ERA-Interim is the newest generation of ECMWF reanalyses (Simmons et al. 2006). Unlike ERA-40, which was limited to a 45-yr period (September 1957–August 2002; Uppala et al. 2005), ERA-Interim has near-real-time analyses. ERA-Interim’s model has a higher horizontal resolution (T255) with improved model physics. For ERA-Interim, ECMWF implemented a 12-h 4DVar assimilation system with improvements to the handling of data biases and the background error constraint. The same data from ERA-40 was inputted into ERA-Interim with the addition of clear-sky radiances from Meteosat-2; Global Ozone Monitoring Experiment (GOME) ozone profiles; and radio occultation (RO) measurements from the Challenging Minisatellite Payload (CHAMP), the Constellation Observing System for Meteorology, Ionosphere, and Climate (COSMIC), and the Gravity Recovery and Climate Experiment (GRACE). Also included were reprocessed ocean wave height data from ERS-1 and ERS-2 and upper-level winds from Meteosat-2 (Simmons et al. 2006).
Utilized here are the 6-hourly surface and single-level analysis on a 2.5° latitude–longitude fixed grid for ERA-40 and the model-resolution 3-hourly surface fluxes and surface bulk variables from ERA-Interim. The ERA-40 data were downloaded from the NCAR Research Data Archive (RDA) Web site (http://dss.ucar.edu), and the ERA-Interim data were downloaded from the mass storage on NCAR’s supercomputers.
c. NCEP reanalyses
The NCEP reanalyses compared here include NCEP–NCAR, NCEP–DOE, and the CFSR. NCEP–NCAR (also referred to as NCEP-I) was originally a 40-yr product (Kalnay et al. 1996) but has been extended to near–real time. Its model is NCEP’s operational global forecasting model of the mid-1990s with a horizontal resolution of T62 and 28 vertical layers. Assimilation is done by spectral statistical interpolation (SSI), an older 3DVar technique, using data from the conventional sources mentioned above; satellite radiances from Satellite Infrared Spectrometer (SIRS), HIRS, VTPR, and TOVS; and upper-level winds from geostationary satellites. SST was taken from the Met Office (UKMO)’s Global Sea Ice and Sea Surface Temperature dataset (GISST; Rayner et al. 2006) product before 1982 and from the Reynolds and Smith (1994) analysis afterward (Kalnay et al. 1996).

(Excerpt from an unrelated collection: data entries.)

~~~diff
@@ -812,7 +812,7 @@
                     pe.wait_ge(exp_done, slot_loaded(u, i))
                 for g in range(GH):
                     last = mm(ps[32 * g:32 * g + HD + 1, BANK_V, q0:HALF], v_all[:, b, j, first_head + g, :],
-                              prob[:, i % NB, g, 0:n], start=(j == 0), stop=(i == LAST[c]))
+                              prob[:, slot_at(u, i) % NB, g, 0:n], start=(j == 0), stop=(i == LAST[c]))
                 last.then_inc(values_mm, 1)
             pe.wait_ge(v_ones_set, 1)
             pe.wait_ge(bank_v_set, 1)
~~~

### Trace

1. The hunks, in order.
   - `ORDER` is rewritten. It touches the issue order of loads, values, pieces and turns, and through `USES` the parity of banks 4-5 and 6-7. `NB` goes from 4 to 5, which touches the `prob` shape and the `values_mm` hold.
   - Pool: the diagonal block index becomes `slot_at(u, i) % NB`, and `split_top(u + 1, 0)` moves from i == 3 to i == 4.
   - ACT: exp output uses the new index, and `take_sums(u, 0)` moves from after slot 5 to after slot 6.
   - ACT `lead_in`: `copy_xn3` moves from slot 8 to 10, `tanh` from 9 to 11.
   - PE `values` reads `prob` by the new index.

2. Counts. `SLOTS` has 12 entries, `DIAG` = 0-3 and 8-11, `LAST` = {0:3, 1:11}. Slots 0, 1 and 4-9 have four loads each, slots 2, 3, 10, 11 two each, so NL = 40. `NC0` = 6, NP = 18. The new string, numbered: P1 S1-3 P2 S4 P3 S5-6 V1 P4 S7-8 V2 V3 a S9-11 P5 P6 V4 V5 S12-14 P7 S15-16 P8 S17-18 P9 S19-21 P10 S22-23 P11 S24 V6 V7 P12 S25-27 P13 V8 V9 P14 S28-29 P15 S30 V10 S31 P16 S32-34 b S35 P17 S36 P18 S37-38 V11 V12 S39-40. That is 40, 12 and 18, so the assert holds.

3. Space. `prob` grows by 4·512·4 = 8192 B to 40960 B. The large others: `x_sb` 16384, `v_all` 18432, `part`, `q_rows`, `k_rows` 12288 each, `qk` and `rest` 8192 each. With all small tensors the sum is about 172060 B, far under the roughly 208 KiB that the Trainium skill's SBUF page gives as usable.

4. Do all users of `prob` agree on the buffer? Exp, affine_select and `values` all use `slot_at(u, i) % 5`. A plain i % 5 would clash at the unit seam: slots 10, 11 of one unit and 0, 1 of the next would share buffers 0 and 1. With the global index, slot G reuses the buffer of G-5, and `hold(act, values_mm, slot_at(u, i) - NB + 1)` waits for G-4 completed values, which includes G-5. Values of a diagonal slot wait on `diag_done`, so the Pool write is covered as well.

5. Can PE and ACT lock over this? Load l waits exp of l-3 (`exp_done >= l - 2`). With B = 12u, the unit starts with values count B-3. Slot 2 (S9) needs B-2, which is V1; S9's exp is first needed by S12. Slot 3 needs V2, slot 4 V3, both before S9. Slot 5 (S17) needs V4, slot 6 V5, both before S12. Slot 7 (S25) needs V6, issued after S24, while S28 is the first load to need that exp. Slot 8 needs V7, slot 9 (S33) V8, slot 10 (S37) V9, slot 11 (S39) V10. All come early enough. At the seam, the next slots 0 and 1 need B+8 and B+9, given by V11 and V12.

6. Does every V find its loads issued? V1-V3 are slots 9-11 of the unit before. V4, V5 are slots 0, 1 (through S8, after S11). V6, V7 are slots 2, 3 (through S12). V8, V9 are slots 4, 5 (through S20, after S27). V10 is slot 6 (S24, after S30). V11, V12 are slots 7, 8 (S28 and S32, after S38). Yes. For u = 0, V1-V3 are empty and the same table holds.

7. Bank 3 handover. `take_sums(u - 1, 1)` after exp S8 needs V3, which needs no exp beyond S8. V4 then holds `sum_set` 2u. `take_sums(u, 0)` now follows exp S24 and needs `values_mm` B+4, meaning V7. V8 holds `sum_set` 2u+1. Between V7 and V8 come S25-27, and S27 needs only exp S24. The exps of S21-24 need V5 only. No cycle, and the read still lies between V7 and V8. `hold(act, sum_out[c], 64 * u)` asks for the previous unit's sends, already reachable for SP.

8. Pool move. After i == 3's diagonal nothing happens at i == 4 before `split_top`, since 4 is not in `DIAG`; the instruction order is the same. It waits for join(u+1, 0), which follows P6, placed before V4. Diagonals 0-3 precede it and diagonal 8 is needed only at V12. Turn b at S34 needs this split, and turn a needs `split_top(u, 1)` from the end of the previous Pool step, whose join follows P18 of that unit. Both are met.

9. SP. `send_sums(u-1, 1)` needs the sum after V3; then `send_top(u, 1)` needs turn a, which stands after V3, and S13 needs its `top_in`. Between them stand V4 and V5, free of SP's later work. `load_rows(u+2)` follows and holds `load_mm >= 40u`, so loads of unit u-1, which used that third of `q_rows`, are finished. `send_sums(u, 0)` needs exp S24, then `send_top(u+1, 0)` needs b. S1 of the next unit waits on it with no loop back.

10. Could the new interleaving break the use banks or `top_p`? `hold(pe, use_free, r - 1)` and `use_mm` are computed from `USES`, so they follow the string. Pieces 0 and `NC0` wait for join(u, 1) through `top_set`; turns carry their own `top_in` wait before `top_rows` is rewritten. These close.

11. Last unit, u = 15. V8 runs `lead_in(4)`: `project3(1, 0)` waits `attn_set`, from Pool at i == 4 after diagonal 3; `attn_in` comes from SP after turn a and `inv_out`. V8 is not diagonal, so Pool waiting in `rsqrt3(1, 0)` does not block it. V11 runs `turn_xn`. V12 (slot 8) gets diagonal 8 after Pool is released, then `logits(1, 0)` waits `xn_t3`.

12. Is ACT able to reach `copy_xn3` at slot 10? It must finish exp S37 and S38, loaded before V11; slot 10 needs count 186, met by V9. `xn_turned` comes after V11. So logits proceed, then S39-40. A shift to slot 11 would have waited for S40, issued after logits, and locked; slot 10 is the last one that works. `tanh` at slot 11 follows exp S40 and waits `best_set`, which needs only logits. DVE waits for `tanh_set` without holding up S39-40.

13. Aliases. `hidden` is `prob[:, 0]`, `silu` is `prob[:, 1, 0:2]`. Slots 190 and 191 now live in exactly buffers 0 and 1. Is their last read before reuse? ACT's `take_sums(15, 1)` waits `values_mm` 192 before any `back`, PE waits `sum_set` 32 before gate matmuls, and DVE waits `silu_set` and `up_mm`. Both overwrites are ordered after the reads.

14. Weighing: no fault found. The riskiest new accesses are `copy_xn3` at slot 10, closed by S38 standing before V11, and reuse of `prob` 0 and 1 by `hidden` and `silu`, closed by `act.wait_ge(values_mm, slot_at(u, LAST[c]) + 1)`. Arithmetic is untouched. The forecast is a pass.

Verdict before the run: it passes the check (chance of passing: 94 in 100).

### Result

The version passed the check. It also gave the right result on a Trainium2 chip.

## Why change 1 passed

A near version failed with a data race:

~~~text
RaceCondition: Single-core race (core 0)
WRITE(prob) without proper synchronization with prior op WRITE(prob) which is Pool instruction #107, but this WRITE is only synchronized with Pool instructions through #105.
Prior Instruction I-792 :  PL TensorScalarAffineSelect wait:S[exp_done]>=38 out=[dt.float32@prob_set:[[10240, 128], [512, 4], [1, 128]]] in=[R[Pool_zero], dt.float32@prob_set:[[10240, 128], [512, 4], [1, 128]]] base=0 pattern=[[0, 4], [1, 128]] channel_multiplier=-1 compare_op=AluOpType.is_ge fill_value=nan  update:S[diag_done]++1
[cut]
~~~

NCEP–DOE (also referred to as NCEP-2) should be considered to be a revised version of NCEP–NCAR, not a new generation of reanalysis, developed to correct errors discovered in the processing of the earlier version. As in the previous version, NCEP–DOE uses a T62 spectral resolution model with 28 layers in the vertical. Some improvements were made to the model physics, including changes to boundary layer turbulence and radiation. The ocean albedo was also reduced from 0.15 in NCEP–NCAR to 0.06–0.07 in NCEP–DOE, while desert albedo was increased in NCEP–DOE. Similar data were ingested into NCEP–DOE, except that sea ice and SST were prescribed from the Atmospheric Model Intercomparison Project (AMIP-II) analysis and a new ozone climatology (Rosenfield et al. 1987) was used. Also, a geolocation error was fixed in the Southern Hemisphere surface pressure analysis (Kanamitsu et al. 2002).
CFSR is the latest generation of NCEP reanalyses (Saha et al. 2010). It uses the Climate Forecast System (CFS), a fully coupled atmosphere–ocean–sea ice–land model. The atmospheric component is run at a spectral resolution of T382 with 64 vertical layers with the addition of a cloud microphysics scheme to determine cloud condensate prognostically (Zhao and Carr 1997; Sundqvist et al. 1989; Moorthi et al. 2001), the simplified Arakawa–Schubert cumulus convection scheme (Pan and Wu 1995; Hong and Pan 1998), and orographic gravity wave drag (Kim and Arakawa 1995; Alpert et al. 1988, 1996). The ocean component is run at a variable horizontal resolution of ¼°–½° latitude × ½° longitude and 40 layers in the vertical with the uppermost layer at 10-m thickness. Data similar to that of the other reanalyses were also ingested into the CFSR with the addition of SSM/I, ERS, QuikSCAT, and WindSat ocean surface winds; GOES, AIRS, Advanced Microwave Scanning Radiometer for Earth Observing System (AMSR-E), Infrared Atmospheric Sounding Interferometer (IASI), and Microwave Humidity Sounder (MHS) radiances; and RO from CHAMP and COSMIC. SST was taken from NCEP’s optimum interpolation (OI) product (Reynolds et al. 2007).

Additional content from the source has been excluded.